Hans-Jürgen Gede

Personal information
- Full name: Hans-Jürgen Gede
- Date of birth: 14 November 1956 (age 69)
- Place of birth: Gelsenkirchen, West Germany
- Height: 1.73 m (5 ft 8 in)
- Position: Midfielder

Team information
- Current team: Viettel (Technical director)

Senior career*
- Years: Team / Apps / (Gls)
- 1975–1977: Schalke 04 / 33 / (2)
- 1977–1979: Preußen Münster / 72 / (10)
- 1979–1991: Fortuna Köln / 344 / (48)
- Total:  / 449 / (60)

Managerial career
- 1991–1992: Fortuna Düsseldorf
- 1993–1994: Persepolis (Assistant)
- 1994: Persepolis
- 1994–1995: Iran U23
- 1996–1997: KSV Hessen Kassel
- 1998: Iran (Technical director)
- 1999–2001: SV Lippstadt
- 2001–2003: Rot-Weiß Oberhausen (Assistant)
- 2003–2004: Uzbekistan (Assistant)
- 2004: Uzbekistan
- 2005–2006: Shahid Ghandi
- 2006: Al-Ahli
- 2007–2008: Kuala Lumpur FA
- 2008–2009: Neftchi Baku
- 2009: Okktha United FC
- 2009–2010: Tahaddy
- 2011: Esteghlal (Assistant)
- 2011–2012: Zob Ahan (Assistant)
- 2013: Aluminium (Assistant)
- 2013–2014: Aluminium
- 2016–2019: Vietnam (Technical director)
- 2017–2019: Vietnam U16 (Technical director)
- 2016–2019: Vietnam U19 (Technical director)
- 2017–2020: Vietnam U23 (Technical director)
- 2020–2022: Viettel (Technical director)

= Hans-Jürgen Gede =

German football coach and former player (born 1956)

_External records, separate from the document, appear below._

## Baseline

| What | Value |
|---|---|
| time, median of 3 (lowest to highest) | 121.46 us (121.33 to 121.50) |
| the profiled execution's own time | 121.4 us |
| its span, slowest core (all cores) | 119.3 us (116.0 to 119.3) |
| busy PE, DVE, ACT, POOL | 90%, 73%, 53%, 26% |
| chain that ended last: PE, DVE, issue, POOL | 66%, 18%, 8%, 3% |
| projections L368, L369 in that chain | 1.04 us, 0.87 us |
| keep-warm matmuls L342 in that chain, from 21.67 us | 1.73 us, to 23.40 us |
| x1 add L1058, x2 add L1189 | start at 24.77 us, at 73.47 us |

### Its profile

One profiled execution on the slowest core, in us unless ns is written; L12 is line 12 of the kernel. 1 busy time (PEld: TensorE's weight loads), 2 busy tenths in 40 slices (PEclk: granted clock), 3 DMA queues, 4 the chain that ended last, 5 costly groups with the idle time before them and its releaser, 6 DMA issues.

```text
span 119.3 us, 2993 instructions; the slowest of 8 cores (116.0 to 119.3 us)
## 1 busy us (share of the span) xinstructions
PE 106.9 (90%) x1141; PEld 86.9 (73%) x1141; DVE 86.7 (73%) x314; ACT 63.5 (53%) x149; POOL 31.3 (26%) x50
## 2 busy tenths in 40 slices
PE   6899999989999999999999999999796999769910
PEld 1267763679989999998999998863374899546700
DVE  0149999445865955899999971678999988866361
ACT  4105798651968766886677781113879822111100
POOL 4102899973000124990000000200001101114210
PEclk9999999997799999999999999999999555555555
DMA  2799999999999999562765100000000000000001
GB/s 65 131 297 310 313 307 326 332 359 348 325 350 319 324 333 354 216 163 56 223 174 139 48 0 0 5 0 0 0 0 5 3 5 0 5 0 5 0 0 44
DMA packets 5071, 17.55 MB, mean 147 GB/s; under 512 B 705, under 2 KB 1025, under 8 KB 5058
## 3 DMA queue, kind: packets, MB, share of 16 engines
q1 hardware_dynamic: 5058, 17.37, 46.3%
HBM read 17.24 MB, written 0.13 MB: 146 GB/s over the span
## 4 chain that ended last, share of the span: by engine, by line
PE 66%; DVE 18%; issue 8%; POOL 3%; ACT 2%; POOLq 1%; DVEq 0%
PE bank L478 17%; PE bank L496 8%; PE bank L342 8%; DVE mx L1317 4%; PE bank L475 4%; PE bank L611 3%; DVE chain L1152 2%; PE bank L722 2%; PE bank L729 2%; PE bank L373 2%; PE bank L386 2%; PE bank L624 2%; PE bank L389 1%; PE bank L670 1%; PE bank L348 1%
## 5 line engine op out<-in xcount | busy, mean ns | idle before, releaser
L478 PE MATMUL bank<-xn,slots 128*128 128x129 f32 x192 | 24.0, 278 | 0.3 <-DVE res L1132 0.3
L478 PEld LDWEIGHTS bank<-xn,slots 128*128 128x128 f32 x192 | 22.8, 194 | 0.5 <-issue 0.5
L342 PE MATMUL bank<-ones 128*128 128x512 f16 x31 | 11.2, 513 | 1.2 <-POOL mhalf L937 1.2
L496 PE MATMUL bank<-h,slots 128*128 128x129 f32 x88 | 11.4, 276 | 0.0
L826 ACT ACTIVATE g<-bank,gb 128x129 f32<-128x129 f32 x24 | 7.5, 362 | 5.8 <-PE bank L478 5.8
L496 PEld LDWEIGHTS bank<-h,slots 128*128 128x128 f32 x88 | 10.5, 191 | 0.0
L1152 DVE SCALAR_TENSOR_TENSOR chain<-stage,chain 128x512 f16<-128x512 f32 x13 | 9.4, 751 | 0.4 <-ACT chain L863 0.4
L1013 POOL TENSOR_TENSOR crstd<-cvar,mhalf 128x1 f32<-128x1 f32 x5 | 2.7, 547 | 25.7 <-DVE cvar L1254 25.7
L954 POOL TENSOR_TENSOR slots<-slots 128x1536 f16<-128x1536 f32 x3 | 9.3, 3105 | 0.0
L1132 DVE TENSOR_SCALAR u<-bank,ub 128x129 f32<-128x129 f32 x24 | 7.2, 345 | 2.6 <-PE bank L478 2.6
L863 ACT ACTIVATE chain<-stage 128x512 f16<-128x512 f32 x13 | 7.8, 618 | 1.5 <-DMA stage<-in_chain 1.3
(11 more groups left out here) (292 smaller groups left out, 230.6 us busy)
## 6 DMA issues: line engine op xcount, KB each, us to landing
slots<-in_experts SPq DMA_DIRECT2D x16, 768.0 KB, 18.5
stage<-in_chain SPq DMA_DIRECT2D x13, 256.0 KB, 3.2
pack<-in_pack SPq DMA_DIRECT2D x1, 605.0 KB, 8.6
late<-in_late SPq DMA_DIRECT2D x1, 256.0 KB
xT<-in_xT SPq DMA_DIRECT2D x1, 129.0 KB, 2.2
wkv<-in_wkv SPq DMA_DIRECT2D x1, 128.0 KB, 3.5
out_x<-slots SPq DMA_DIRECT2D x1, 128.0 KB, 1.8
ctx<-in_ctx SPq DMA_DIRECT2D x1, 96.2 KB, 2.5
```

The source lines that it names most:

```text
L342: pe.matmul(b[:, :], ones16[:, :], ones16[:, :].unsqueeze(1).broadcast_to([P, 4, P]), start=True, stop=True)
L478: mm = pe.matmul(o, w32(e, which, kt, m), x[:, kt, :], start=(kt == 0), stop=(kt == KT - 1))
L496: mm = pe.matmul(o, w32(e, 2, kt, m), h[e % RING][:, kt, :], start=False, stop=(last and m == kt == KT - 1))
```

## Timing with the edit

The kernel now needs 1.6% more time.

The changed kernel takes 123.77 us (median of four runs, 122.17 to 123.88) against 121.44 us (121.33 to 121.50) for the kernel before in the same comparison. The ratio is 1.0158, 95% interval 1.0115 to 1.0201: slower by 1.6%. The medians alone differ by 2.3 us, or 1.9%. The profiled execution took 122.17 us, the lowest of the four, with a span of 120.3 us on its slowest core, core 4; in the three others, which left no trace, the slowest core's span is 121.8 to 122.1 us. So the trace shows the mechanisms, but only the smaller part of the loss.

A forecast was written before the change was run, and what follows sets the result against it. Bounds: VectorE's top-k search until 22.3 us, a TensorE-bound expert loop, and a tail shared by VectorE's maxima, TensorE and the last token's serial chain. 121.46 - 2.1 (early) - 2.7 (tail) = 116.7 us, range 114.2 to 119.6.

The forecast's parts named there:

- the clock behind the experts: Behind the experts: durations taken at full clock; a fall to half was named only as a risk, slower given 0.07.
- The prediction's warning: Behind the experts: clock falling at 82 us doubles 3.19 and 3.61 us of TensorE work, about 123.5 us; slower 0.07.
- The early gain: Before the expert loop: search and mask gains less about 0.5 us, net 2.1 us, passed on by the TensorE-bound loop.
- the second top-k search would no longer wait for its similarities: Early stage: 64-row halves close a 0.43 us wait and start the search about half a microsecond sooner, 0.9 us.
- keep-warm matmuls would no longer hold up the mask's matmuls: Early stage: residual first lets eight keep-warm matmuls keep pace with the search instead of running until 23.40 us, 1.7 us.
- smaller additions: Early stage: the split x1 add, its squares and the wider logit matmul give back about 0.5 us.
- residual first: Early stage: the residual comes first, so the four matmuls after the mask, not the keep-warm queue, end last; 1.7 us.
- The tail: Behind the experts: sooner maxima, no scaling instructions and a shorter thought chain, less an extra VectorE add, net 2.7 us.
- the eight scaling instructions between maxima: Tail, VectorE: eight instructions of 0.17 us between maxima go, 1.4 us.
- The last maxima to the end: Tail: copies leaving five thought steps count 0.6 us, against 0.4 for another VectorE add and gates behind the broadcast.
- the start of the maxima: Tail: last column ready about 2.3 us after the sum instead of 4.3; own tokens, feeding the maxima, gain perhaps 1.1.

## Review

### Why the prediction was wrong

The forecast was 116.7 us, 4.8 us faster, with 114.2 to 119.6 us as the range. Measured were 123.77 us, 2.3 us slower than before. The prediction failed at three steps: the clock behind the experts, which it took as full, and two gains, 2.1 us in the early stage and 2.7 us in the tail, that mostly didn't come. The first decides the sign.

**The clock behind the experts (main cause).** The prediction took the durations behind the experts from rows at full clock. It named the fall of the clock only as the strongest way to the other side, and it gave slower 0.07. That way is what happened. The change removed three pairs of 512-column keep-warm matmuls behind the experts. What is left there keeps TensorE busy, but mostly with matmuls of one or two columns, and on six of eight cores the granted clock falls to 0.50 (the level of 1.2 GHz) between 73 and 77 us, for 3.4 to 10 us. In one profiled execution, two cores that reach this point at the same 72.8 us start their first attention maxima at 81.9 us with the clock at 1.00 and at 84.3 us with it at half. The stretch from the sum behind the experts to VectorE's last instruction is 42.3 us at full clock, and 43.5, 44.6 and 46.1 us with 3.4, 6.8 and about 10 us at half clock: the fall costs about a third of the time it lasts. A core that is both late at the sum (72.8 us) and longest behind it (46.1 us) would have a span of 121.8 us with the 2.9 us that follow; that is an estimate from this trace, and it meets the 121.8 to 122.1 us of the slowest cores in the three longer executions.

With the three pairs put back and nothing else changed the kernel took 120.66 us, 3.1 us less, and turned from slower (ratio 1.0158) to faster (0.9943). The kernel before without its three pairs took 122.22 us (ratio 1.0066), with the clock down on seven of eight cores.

Hans-Jürgen Gede (born 14 November 1956) is a German football coach and former player.

==Playing career==
Born in Gelsenkirchen, Gede began playing football for FC Schalke 04 in 1975. In 1977, he joined SC Preußen Münster and after playing 71 times for club, he left Preußen and joined SC Fortuna Köln. He made 344 appearances for Fortuna Köln and scored 48 goals. He retired in 1991.

==Coaching career==
Gede was appointed as head coach of Fortuna Düsseldorf in 1991, just months after his retirement from playing. He signed with Iranian side Persepolis in 1994, beginning a successful tenure. After about three months in Persepolis, he was appointed as head coach of the Iran national under-23 football team in June 1994 to lead the team to qualification for the 1996 Summer Olympics, but failed. After that, he coached at KSV Hessen Kassel, SV Lippstadt 08 and Rot-Weiß Oberhausen. In 2004, he was appointed as assistant coach of the Uzbekistan national football team and became their head coach in 2005, coaching the team in two matches. In 2005, he returned to Iran and managed Shahid Ghandi in the Azadegan League. Al-Ahli Manama, Kuala Lumpur FA, Neftchi Baku, Okktha United FC and Tahaddy Benghazi were his next teams. During the 2010–11 Persian Gulf Cup, he was the assistant coach to Parviz Mazloomi in Esteghlal. On 1 June 2011, he was appointed as the assistant coach of Zob Ahan. On 20 June 2016, he was appointed as a technical director of the Vietnam national team. On 10 August 2020, he was appointed as the technical director of Viettel.